We began photographing at 8 a.m. I was out of the fieldhouse at 5:15 p.m. In between, I photographed six fall sports teams. Football, cross country, men’s soccer, women’s soccer, volleyball, and women’s tennis. Also included was a fall sports poster shot where a representative from each of those sports to combine. Nathan Baliva and Luke Bradburn, both from Sports Information, estimate I photographed 350 athletes. 140 of them were football players. No counting sheep to fall asleep last Friday. I saw linebackers and receivers, and quarterbacks, oh my!
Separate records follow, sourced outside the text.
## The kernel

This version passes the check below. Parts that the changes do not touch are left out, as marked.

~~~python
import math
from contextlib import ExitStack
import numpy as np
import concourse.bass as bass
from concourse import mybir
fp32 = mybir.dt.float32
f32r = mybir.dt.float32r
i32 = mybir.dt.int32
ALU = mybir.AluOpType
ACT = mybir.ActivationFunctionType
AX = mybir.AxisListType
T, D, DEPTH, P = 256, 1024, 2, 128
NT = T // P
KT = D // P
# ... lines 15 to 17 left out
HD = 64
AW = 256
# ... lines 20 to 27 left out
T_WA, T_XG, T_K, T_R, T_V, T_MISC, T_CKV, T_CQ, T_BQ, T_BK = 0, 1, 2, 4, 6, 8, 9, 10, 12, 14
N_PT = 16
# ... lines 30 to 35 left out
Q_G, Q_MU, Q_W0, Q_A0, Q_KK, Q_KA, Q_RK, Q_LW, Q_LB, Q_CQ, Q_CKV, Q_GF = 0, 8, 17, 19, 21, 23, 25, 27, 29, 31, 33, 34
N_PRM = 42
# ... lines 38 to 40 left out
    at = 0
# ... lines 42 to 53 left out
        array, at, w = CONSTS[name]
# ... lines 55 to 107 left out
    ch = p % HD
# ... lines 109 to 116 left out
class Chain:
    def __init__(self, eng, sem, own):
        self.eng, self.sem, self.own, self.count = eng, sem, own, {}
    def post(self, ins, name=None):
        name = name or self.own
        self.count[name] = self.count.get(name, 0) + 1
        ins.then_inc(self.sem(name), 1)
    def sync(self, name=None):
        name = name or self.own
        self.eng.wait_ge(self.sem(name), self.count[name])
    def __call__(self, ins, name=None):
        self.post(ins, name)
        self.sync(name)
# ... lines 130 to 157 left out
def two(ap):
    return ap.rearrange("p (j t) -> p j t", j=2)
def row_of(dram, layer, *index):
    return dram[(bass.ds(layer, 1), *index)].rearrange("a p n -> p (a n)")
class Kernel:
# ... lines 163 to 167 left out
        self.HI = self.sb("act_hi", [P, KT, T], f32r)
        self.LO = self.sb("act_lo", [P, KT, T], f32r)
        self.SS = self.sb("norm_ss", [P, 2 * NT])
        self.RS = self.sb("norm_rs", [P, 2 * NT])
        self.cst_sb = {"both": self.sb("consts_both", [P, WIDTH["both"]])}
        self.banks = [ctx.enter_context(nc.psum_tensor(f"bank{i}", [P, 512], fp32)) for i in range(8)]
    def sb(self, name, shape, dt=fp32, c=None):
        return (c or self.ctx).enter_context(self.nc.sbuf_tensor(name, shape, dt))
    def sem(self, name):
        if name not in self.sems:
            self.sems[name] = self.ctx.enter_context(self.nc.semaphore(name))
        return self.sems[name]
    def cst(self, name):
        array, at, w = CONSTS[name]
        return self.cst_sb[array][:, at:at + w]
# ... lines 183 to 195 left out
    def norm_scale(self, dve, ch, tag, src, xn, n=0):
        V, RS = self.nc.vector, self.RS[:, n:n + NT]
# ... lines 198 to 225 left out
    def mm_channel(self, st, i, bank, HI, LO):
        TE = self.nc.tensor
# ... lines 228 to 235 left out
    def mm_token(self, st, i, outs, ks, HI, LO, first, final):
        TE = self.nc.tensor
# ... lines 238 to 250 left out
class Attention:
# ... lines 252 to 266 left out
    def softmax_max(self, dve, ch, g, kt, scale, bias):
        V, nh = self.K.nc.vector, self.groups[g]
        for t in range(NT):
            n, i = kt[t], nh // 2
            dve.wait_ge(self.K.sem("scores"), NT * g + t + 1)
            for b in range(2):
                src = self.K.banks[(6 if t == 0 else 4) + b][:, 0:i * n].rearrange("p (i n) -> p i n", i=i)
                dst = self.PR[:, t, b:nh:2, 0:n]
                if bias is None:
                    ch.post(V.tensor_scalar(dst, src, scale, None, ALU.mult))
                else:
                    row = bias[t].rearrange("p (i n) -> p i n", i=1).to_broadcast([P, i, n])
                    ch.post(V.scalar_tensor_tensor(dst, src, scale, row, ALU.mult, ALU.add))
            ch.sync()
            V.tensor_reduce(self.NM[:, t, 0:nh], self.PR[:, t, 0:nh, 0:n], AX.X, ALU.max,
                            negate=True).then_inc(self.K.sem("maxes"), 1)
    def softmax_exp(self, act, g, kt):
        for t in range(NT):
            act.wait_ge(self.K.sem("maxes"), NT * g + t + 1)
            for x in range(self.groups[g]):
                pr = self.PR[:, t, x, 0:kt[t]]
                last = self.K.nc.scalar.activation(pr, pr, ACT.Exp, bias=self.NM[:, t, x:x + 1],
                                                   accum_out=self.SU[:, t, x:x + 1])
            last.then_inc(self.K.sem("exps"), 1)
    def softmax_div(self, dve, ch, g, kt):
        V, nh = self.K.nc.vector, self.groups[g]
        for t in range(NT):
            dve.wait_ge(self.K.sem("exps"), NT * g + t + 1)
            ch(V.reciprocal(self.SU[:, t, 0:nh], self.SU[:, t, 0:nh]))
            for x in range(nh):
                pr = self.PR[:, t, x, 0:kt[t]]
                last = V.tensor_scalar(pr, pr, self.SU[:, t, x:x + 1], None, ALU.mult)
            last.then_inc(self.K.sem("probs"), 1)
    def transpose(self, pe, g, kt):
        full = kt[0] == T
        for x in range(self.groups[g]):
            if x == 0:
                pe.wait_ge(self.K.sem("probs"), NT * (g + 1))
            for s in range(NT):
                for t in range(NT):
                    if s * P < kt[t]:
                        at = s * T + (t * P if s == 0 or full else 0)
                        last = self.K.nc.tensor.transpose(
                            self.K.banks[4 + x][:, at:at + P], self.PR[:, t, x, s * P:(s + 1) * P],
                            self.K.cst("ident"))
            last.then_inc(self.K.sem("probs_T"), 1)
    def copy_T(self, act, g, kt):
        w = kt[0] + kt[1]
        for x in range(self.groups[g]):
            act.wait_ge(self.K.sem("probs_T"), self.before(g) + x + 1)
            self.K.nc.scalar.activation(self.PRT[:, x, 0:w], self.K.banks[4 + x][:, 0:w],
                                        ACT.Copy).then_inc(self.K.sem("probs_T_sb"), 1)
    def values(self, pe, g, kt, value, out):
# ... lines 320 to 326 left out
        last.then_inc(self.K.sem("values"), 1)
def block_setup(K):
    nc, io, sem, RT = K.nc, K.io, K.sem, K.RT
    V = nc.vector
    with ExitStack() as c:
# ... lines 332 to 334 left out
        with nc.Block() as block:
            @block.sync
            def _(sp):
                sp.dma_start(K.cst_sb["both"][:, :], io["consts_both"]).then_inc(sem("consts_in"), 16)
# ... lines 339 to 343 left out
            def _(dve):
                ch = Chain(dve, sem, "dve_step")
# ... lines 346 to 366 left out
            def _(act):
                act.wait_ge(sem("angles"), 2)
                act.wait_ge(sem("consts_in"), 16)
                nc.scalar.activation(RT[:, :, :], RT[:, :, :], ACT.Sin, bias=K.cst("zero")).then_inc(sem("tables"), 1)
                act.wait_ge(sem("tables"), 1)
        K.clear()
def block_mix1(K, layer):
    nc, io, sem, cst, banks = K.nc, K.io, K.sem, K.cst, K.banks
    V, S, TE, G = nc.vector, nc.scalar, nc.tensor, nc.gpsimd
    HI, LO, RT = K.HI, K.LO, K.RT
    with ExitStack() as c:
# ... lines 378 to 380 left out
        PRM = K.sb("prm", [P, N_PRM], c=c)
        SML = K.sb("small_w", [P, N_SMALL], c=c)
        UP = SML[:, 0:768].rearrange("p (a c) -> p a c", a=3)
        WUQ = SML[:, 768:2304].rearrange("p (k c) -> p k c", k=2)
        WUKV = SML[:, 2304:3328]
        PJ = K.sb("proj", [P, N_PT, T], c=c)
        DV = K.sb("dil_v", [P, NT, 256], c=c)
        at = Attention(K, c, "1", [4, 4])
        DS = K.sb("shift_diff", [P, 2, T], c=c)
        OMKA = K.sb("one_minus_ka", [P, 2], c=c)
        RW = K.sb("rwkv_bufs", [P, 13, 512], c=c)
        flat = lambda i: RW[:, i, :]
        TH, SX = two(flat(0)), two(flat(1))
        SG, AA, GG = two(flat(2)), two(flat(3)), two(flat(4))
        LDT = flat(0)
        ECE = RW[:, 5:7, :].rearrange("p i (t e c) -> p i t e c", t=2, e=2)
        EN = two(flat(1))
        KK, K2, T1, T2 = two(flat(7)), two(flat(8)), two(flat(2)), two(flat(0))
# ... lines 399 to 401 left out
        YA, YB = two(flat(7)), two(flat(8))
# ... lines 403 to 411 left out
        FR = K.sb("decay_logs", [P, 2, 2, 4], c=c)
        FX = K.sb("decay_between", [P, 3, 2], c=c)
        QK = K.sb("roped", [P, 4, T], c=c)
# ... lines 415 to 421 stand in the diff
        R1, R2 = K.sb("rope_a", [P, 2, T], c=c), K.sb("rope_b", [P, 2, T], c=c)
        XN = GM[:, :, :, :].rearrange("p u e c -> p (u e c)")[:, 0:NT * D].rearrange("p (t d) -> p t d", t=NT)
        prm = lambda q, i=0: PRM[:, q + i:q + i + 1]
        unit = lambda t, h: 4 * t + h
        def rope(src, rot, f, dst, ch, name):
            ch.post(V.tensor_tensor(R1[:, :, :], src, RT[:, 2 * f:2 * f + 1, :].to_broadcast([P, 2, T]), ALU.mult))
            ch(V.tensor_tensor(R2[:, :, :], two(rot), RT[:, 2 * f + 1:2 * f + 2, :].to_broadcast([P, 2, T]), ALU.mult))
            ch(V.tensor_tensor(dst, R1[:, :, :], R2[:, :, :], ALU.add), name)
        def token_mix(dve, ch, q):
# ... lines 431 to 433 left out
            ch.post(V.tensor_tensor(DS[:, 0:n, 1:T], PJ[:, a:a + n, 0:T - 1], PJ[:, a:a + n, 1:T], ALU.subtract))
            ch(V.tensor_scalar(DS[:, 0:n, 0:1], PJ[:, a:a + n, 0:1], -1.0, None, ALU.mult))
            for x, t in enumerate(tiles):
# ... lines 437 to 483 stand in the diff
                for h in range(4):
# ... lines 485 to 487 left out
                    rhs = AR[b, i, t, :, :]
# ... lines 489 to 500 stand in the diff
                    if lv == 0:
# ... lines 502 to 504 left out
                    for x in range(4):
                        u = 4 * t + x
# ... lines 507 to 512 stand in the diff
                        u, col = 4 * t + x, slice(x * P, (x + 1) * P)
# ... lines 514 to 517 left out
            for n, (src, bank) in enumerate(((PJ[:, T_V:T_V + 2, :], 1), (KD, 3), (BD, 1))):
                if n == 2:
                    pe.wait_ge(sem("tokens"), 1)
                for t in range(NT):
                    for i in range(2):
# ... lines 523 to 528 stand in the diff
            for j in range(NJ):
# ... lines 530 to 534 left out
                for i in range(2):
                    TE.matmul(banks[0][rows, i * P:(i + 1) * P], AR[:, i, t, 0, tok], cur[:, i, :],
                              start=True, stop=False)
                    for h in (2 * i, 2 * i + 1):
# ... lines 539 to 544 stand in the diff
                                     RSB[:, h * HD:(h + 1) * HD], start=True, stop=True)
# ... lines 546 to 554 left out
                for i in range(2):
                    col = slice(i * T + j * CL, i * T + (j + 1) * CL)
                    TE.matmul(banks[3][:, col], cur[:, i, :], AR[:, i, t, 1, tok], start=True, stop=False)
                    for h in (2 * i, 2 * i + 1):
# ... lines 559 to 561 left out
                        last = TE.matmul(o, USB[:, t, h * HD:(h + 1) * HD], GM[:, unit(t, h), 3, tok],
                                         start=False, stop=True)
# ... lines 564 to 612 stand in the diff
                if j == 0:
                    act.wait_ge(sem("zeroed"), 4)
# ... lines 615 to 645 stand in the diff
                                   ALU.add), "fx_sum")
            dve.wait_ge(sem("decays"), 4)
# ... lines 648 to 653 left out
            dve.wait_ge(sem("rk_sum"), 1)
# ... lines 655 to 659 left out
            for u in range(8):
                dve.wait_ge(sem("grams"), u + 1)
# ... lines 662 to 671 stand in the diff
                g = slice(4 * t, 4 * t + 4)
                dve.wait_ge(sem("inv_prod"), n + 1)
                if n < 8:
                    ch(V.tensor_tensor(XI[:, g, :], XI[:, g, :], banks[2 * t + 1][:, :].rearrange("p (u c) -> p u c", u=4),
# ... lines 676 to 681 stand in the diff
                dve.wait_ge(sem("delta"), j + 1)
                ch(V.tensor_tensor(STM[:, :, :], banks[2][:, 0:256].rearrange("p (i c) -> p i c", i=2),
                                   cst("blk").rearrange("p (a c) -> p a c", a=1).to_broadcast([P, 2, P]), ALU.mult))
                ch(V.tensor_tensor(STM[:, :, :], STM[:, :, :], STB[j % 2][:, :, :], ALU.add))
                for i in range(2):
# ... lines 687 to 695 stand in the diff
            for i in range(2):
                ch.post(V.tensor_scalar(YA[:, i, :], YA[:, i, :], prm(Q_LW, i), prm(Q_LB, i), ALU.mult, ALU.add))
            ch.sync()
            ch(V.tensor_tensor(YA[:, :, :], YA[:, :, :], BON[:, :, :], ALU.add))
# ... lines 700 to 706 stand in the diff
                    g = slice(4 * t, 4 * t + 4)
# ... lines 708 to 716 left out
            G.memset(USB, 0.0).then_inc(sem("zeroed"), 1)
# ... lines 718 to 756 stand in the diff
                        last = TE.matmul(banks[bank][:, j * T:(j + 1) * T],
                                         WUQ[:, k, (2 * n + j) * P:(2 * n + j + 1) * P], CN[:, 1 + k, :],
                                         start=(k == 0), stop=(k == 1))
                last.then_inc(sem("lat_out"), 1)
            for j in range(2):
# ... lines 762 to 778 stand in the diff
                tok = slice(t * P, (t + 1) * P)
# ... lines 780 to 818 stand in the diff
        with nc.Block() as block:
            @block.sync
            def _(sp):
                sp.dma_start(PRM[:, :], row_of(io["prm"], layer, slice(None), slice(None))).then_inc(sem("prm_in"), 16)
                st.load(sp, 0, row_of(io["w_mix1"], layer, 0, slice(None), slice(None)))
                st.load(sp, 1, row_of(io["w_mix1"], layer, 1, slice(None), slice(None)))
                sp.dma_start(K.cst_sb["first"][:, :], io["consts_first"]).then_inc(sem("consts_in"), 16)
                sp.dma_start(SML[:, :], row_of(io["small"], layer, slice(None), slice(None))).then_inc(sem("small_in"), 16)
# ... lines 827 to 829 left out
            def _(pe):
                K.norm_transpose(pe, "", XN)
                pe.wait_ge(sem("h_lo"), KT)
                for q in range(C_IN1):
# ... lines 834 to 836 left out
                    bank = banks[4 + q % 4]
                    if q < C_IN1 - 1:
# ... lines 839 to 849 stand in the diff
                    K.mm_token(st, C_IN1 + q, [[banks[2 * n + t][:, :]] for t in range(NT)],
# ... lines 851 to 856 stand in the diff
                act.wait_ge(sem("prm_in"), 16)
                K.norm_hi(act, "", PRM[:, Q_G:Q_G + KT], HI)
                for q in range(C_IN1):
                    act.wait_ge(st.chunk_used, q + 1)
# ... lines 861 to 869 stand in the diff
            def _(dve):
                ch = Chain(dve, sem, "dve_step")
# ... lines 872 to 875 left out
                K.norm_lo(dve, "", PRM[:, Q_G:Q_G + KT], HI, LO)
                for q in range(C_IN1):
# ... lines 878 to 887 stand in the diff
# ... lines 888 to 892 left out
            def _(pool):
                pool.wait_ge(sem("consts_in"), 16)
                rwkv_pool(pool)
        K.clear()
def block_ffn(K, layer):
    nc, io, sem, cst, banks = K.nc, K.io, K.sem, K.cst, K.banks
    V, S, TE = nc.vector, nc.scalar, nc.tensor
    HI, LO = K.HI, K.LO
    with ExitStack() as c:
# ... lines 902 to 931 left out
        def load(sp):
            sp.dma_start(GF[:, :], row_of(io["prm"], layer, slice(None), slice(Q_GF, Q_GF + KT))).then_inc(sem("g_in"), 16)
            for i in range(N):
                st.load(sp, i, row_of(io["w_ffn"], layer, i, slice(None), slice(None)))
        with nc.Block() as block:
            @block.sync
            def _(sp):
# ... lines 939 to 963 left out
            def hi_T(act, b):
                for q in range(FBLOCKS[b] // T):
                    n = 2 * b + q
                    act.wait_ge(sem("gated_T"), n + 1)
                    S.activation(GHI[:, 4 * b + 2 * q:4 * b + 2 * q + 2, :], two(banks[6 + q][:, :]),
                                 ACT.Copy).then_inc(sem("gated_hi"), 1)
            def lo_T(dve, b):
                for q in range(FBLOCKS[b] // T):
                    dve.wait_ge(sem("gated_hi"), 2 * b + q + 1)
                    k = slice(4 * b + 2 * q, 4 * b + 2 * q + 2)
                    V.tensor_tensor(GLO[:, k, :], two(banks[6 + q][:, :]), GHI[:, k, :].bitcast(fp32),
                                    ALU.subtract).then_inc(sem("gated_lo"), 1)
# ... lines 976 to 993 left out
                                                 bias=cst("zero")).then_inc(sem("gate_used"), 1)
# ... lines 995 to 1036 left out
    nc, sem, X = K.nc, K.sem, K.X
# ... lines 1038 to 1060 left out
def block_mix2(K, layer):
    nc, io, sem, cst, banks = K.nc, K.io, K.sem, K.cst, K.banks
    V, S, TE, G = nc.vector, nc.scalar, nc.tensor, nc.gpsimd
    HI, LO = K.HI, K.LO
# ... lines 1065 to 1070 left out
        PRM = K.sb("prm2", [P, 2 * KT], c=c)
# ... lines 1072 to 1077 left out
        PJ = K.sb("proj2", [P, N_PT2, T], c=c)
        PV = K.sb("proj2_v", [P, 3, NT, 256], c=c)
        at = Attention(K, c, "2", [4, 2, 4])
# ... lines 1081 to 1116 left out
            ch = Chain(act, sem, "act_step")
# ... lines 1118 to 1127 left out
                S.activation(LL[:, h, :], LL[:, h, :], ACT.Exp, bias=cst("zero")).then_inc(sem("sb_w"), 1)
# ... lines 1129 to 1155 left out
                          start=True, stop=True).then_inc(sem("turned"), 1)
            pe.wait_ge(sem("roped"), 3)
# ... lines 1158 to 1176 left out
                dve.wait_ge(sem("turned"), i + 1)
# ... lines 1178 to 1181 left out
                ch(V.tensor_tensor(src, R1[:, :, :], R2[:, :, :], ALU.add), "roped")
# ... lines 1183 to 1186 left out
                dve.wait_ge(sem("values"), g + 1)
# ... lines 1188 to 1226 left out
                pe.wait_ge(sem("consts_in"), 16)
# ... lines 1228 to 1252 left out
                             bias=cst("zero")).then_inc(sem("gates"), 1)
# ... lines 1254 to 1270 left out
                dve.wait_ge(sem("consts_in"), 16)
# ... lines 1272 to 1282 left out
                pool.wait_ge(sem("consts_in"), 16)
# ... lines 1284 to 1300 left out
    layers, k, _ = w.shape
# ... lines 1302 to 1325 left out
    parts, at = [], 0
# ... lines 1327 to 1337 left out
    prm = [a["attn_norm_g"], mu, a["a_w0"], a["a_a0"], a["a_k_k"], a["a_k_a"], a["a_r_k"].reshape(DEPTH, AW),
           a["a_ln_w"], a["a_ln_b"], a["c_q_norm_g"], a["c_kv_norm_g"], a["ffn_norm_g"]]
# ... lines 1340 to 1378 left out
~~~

Am guessing this to be the fifth or sixth year I’ve worked this job for the college. It began in a small room in an academic building. It was nice and cool there, but way too crowded. We moved to the fieldhouse for more space. It’s nice and warm there! I’ve leaned what is involved, and the general set up. Every year I try and raise the bar a little, making slight changes for a different look.

The type of backdrop would be an example. Fabric or paper. The head and shoulders backdrop has always been gray fabric at the preference of the college. The “action feature” backdrop has been black fabric or white, seamless paper. Each has pros and cons. Fabric can be stuffed in a bag. It's more portable. But it will show wrinkles and lint. Paper is harder to transport but won’t show wrinkles. I used it a couple of years ago. By the time the sessions were over, cleats made the floor surface area look like Swiss cheese.

Fabric was used this year. With a “no cleats” policy. A great “accessory” for fabric backgrounds is Downy Wrinkle Releaser. It works miracles. The fabric is pulled taught to the side stands, spring clamps hold it that way, and three weights, placed at the bottom of the backdrop, also make for a smooth surface.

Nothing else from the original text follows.